Source data
####

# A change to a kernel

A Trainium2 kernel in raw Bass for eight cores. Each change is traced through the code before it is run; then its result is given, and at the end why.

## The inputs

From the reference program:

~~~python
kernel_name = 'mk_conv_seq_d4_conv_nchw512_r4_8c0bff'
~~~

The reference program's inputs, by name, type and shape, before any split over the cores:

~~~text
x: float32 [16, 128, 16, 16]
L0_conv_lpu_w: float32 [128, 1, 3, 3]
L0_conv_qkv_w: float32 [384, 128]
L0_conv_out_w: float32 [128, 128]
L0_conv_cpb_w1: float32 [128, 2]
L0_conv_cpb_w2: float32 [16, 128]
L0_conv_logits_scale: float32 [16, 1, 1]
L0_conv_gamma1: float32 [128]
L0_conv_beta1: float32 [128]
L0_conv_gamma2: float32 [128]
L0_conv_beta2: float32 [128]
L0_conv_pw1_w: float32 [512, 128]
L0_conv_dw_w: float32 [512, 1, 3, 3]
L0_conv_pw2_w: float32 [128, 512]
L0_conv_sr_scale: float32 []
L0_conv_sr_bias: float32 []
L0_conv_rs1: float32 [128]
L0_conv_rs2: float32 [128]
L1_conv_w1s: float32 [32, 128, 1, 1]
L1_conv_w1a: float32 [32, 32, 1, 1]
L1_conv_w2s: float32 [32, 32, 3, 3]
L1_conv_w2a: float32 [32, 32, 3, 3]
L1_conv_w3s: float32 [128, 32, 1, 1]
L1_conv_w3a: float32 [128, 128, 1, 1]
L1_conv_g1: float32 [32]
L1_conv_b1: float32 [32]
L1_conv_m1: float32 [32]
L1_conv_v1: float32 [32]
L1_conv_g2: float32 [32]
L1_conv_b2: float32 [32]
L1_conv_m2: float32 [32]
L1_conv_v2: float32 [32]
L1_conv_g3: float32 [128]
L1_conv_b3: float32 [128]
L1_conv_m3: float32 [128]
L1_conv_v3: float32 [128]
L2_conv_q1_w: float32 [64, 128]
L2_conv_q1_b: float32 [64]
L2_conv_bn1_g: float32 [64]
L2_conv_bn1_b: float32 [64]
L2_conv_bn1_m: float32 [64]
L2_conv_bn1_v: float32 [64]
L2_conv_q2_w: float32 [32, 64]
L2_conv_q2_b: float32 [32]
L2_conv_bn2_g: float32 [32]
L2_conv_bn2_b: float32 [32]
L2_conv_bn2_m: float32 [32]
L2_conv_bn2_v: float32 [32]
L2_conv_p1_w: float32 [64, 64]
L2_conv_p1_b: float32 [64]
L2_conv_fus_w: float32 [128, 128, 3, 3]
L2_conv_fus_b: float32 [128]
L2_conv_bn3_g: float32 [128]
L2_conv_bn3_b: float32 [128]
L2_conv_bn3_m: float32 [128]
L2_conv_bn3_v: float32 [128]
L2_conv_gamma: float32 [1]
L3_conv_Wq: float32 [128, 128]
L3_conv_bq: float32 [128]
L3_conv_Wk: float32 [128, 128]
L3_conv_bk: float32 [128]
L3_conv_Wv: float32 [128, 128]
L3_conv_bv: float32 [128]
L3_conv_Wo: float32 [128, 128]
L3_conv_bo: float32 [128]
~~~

####

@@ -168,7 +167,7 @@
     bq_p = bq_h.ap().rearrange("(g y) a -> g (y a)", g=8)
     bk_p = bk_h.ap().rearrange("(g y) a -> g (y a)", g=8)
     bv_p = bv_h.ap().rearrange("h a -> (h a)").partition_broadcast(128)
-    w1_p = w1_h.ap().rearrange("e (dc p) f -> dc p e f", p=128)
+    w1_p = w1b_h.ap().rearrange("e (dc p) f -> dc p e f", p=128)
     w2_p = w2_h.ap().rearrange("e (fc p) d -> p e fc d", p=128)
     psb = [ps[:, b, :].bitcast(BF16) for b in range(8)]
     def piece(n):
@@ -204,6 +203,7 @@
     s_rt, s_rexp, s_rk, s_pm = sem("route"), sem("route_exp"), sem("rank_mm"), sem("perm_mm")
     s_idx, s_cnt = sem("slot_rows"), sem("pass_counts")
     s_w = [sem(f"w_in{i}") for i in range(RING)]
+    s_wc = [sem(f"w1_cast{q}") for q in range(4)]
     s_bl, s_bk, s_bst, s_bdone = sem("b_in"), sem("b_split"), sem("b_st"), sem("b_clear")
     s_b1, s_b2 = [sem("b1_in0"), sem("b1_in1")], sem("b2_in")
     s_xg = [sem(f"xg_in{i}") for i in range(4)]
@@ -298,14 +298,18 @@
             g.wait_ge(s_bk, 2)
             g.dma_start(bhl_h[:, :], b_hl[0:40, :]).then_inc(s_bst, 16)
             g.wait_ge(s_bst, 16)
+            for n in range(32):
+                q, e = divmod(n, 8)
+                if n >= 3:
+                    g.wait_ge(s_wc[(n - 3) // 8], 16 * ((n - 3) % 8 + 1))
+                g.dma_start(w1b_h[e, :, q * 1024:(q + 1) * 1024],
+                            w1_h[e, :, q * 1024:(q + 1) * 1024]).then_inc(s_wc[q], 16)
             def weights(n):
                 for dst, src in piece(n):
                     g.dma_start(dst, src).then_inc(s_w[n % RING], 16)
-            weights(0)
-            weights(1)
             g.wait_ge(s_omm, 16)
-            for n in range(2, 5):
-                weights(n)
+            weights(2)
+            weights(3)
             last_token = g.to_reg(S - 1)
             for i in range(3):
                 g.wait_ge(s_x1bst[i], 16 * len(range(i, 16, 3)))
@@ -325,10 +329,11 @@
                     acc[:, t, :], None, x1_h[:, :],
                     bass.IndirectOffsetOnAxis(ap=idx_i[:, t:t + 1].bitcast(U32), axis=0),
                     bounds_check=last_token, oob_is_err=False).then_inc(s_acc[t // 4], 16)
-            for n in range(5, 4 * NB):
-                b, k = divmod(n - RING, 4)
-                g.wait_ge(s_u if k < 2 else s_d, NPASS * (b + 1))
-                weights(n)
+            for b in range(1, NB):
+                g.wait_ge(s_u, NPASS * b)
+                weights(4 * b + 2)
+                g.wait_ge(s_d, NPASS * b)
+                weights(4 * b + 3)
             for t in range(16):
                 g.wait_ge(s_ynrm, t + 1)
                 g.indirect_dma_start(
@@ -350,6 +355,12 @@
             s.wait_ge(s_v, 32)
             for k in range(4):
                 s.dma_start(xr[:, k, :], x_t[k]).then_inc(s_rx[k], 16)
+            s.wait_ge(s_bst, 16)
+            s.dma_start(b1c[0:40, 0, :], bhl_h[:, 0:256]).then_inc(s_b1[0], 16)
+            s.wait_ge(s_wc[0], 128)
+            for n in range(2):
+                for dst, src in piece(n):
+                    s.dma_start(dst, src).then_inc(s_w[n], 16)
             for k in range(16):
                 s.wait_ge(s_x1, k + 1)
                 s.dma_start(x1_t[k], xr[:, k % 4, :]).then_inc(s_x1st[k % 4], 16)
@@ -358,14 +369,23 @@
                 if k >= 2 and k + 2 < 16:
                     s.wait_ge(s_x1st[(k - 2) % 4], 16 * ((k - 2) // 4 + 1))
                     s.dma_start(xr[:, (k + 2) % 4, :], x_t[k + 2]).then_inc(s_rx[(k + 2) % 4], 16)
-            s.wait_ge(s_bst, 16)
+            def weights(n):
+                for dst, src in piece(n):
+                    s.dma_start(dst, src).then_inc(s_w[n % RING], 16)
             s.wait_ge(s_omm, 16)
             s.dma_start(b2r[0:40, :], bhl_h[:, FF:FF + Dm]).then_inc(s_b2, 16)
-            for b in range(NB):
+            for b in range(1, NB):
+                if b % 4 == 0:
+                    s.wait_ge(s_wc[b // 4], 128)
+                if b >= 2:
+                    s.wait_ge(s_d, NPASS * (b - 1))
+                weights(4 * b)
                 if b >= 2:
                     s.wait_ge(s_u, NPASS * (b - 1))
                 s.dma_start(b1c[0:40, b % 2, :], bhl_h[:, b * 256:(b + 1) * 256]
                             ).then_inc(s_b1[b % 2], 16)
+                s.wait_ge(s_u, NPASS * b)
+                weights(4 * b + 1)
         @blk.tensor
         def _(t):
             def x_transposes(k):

####

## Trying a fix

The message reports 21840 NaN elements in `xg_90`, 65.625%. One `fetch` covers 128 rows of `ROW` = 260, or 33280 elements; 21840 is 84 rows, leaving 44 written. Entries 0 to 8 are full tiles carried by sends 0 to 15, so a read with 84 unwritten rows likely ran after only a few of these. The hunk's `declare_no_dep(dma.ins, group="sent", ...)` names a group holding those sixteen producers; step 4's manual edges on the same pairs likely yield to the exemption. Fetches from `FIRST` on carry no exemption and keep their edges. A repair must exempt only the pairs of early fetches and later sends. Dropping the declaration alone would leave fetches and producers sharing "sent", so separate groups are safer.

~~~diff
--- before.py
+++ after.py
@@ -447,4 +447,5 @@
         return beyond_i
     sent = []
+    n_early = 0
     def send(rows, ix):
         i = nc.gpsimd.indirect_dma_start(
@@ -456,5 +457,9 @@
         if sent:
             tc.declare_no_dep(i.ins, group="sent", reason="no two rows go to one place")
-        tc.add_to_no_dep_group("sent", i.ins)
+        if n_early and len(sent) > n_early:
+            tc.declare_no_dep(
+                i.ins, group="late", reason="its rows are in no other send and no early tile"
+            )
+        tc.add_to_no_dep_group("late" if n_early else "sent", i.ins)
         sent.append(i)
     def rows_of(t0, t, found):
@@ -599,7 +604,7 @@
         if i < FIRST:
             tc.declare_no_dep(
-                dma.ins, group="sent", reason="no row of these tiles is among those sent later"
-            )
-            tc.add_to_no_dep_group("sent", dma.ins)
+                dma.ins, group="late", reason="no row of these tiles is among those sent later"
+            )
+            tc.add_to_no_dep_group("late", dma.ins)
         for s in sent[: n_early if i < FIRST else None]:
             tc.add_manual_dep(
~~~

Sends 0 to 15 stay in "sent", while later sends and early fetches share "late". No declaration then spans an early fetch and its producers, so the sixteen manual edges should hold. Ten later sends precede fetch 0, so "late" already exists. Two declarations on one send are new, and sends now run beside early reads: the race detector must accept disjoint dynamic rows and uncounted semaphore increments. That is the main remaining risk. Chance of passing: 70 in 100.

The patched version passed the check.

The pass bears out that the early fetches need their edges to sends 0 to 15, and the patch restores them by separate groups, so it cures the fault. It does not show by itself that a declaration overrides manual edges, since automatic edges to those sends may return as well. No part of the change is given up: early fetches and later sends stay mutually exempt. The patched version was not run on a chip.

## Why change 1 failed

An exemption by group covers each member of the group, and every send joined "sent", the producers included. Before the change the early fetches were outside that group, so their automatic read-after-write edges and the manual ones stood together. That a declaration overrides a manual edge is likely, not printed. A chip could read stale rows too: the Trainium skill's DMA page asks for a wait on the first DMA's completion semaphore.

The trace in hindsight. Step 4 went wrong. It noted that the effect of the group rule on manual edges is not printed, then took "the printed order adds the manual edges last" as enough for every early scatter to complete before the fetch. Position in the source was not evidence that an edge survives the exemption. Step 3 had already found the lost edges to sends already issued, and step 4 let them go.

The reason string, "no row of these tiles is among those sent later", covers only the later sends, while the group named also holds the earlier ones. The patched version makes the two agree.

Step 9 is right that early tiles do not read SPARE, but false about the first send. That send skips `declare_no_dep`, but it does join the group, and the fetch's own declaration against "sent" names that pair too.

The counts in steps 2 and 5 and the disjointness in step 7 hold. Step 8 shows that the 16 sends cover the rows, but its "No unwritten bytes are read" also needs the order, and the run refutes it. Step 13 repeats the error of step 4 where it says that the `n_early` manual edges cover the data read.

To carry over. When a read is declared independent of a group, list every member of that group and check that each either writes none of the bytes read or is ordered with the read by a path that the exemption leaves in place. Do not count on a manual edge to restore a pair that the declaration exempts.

####

Please give back, exactly as it stands above, the stretch from the line with "L0_conv_qkv_w: float32 [384, 128]" through the line with "L0_conv_gamma2: float32 [128]", and no line outside it.

L0_conv_qkv_w: float32 [384, 128]
L0_conv_out_w: float32 [128, 128]
L0_conv_cpb_w1: float32 [128, 2]
L0_conv_cpb_w2: float32 [16, 128]
L0_conv_logits_scale: float32 [16, 1, 1]
L0_conv_gamma1: float32 [128]
L0_conv_beta1: float32 [128]
L0_conv_gamma2: float32 [128]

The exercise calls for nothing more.